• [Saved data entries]

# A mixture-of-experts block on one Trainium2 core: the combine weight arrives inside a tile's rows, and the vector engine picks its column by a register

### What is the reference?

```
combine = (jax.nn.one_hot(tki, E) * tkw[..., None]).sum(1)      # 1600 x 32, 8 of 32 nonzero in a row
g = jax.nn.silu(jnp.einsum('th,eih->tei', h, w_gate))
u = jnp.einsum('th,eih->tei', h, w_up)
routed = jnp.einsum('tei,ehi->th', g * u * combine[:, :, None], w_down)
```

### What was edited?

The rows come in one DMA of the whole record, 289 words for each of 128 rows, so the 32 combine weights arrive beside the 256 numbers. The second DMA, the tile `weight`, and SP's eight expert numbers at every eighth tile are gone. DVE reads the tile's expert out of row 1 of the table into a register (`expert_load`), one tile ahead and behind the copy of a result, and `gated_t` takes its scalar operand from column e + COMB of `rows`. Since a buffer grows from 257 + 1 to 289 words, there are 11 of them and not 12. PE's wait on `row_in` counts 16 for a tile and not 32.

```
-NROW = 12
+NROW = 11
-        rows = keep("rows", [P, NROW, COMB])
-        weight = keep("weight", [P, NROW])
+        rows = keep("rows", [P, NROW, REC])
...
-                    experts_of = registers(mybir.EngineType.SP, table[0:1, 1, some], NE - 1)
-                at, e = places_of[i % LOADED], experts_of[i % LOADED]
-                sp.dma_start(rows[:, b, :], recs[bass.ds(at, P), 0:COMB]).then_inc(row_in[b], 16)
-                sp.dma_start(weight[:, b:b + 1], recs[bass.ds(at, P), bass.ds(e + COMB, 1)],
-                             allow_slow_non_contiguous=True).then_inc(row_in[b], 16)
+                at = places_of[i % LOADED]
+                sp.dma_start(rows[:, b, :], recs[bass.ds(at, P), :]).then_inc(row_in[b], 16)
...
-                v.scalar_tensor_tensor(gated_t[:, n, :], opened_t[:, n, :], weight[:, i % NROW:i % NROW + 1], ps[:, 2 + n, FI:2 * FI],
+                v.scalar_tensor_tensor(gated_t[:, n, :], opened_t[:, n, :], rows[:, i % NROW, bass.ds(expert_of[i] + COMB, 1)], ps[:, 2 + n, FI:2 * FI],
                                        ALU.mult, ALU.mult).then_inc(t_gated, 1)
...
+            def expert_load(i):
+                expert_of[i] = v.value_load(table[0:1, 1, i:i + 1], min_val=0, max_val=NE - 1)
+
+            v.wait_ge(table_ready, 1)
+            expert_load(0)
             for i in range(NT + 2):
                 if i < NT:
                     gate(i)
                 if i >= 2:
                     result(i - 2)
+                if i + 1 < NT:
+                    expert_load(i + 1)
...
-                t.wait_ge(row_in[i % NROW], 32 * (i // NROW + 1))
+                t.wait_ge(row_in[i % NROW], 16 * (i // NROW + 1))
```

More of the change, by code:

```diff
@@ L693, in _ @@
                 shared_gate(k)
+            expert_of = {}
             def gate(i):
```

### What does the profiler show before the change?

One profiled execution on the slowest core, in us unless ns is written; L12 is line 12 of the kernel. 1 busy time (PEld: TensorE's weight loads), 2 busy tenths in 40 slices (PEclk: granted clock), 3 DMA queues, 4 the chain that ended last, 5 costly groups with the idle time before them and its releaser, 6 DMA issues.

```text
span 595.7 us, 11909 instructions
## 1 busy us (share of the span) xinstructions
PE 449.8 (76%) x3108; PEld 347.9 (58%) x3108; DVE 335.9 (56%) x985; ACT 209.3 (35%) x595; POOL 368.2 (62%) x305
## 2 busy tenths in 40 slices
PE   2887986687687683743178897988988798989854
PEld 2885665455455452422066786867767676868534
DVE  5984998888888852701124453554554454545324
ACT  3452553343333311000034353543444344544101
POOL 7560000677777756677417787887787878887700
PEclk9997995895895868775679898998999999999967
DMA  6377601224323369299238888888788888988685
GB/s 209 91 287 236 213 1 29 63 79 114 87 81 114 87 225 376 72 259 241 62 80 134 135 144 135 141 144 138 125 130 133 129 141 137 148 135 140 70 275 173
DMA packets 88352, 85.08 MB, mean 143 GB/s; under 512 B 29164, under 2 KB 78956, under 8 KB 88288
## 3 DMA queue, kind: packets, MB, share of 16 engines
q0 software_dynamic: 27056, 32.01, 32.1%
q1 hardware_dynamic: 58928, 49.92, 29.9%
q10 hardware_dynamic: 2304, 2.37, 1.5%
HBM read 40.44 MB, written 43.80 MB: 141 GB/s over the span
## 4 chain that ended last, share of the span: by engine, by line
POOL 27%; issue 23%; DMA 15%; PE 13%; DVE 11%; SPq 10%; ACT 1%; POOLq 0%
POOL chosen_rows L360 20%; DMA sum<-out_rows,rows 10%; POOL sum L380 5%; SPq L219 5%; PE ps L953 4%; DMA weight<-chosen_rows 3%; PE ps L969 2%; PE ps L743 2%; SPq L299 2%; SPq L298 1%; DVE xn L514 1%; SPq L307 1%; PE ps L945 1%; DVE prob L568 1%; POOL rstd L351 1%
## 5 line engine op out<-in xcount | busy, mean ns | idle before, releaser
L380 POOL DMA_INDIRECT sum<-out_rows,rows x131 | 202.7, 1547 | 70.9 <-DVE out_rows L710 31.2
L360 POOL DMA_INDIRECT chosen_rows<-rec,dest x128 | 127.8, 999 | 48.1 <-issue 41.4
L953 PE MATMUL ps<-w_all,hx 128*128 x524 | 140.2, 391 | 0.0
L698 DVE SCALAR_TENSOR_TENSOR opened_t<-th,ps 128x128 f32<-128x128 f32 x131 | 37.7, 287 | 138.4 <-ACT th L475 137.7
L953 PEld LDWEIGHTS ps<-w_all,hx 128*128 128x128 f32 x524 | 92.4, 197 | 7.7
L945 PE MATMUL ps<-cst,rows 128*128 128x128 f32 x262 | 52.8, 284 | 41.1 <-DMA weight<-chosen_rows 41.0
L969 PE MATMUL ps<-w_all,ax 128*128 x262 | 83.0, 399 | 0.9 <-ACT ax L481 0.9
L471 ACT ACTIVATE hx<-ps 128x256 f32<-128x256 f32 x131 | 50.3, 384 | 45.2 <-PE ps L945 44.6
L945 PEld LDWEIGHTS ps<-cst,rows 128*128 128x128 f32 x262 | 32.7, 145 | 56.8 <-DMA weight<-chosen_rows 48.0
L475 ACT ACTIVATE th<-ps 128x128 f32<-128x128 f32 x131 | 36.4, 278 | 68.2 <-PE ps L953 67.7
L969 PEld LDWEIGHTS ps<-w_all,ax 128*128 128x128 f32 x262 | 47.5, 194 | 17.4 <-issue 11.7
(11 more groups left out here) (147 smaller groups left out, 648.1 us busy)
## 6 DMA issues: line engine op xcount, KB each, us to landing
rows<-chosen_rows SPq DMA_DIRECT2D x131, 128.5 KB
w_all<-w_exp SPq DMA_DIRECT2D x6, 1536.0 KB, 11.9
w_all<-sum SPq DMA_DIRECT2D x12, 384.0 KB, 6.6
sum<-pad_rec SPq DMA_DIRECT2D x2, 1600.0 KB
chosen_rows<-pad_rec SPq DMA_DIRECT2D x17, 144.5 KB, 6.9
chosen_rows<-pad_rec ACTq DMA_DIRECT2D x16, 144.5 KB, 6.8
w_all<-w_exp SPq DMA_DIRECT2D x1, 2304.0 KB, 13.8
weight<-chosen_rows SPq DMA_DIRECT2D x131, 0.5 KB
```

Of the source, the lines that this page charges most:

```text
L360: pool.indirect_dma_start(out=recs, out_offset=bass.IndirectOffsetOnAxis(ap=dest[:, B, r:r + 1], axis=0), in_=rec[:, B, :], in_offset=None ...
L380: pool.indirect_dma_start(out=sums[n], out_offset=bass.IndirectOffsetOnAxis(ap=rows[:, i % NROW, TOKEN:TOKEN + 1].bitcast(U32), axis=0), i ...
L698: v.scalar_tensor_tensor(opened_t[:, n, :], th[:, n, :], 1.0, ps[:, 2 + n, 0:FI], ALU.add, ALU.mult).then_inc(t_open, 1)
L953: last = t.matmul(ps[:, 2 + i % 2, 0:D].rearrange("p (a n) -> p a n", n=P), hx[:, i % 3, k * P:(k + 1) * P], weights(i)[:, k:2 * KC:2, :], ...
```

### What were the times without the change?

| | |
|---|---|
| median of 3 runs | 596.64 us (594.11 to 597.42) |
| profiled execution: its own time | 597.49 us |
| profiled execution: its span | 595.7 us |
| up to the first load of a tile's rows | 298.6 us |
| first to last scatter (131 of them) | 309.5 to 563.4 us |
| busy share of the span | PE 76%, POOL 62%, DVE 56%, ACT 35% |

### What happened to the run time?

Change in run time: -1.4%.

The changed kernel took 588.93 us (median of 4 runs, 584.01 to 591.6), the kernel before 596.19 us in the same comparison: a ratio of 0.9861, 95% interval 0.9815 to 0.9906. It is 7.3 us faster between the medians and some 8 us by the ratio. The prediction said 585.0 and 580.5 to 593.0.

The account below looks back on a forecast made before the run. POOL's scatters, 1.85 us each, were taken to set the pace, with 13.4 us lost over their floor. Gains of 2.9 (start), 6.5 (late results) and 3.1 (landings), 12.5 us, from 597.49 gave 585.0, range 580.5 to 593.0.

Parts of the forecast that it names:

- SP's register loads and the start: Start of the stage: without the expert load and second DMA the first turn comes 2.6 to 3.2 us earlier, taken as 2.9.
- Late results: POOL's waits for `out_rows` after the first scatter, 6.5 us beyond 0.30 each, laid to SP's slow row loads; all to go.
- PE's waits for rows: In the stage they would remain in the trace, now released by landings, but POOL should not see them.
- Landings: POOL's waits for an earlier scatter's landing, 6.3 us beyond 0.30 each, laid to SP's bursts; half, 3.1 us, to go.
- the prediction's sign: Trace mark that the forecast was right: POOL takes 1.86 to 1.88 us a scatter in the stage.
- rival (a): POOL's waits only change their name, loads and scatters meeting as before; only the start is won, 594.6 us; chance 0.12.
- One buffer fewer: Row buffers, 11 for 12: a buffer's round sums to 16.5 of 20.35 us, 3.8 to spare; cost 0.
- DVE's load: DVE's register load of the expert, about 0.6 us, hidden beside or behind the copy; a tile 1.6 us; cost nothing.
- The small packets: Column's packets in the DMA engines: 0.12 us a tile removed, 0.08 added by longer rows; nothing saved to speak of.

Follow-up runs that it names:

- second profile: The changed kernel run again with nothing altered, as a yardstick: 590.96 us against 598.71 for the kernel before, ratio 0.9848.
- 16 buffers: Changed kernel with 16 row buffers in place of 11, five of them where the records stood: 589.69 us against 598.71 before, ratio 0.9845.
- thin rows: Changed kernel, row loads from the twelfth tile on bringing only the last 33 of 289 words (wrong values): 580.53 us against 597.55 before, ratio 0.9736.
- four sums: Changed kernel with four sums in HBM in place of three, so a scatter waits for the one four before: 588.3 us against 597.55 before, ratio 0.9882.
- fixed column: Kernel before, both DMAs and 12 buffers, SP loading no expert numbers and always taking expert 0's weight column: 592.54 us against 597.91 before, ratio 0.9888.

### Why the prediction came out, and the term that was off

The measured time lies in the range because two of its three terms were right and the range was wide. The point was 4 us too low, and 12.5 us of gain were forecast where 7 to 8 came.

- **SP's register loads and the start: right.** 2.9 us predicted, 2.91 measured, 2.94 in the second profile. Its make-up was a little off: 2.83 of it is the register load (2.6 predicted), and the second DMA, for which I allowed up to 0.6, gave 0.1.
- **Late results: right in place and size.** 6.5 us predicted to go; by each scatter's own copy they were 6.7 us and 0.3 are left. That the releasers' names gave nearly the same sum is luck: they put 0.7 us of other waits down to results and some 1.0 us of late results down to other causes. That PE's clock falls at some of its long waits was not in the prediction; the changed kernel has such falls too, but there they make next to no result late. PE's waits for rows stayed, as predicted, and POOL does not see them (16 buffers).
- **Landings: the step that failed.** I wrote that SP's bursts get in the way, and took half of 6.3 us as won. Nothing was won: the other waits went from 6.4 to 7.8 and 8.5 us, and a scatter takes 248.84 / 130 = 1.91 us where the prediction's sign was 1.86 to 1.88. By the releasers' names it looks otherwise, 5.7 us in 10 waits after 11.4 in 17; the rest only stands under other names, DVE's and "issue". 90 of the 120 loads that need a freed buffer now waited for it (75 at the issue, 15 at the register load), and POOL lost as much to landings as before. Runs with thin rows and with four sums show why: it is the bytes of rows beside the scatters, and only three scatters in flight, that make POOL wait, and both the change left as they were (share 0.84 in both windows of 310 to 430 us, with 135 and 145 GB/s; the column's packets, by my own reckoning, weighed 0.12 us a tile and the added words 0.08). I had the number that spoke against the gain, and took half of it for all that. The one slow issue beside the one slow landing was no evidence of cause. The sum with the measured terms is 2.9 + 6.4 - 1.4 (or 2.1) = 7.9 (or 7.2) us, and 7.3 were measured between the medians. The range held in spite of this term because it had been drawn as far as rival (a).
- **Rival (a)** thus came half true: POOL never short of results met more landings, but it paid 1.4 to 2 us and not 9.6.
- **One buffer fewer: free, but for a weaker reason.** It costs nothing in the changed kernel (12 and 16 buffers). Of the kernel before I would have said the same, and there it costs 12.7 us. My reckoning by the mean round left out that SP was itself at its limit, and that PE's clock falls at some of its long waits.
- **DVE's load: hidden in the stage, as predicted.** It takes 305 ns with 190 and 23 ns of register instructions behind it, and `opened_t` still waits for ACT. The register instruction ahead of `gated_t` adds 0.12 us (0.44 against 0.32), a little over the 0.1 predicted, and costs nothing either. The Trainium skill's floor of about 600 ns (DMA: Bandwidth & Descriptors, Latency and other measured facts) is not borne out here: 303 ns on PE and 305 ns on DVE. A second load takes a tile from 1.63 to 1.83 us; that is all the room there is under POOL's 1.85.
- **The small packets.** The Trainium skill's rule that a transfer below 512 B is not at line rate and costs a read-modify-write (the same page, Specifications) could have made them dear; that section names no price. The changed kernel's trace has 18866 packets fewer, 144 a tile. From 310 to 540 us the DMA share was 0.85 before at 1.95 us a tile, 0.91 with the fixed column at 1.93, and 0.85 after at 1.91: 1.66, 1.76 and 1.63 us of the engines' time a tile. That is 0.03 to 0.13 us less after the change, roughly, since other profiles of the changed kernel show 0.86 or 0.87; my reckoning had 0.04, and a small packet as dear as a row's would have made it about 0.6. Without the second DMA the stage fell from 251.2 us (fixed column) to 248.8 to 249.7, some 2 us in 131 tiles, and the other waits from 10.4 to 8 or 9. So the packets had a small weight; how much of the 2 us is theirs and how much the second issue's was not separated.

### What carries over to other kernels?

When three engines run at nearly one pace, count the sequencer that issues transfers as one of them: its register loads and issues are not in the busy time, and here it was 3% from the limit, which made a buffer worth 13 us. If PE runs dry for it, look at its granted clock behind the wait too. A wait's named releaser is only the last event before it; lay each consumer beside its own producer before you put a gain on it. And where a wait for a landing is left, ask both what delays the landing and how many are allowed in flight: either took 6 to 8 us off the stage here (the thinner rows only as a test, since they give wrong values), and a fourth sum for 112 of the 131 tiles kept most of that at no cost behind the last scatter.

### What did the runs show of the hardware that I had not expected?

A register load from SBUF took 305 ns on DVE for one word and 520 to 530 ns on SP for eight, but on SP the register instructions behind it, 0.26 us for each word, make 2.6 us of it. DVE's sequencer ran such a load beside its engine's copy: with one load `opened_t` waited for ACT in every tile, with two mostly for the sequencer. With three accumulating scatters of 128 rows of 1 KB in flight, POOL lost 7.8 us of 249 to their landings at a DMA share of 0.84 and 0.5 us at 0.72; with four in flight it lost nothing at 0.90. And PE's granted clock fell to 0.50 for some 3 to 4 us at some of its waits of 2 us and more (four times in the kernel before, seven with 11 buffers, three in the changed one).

• [GOAL OF THE EXERCISE]
Scan the records above for the lines holding "The measured time" and "- **Late results: right". Transcribe those two and every line between them word for word, and no others.

• [RESULT FOR THIS EXERCISE]
The measured time lies in the range because two of its three terms were right and the range was wide. The point was 4 us too low, and 12.5 us of gain were forecast where 7 to 8 came.

- **SP's register loads and the start: right.** 2.9 us predicted, 2.91 measured, 2.94 in the second profile. Its make-up was a little off: 2.83 of it is the register load (2.6 predicted), and the second DMA, for which I allowed up to 0.6, gave 0.1.
- **Late results: right in place and size.** 6.5 us predicted to go; by each scatter's own copy they were 6.7 us and 0.3 are left. That the releasers' names gave nearly the same sum is luck: they put 0.7 us of other waits down to results and some 1.0 us of late results down to other causes. That PE's clock falls at some of its long waits was not in the prediction; the changed kernel has such falls too, but there they make next to no result late. PE's waits for rows stayed, as predicted, and POOL does not see them (16 buffers).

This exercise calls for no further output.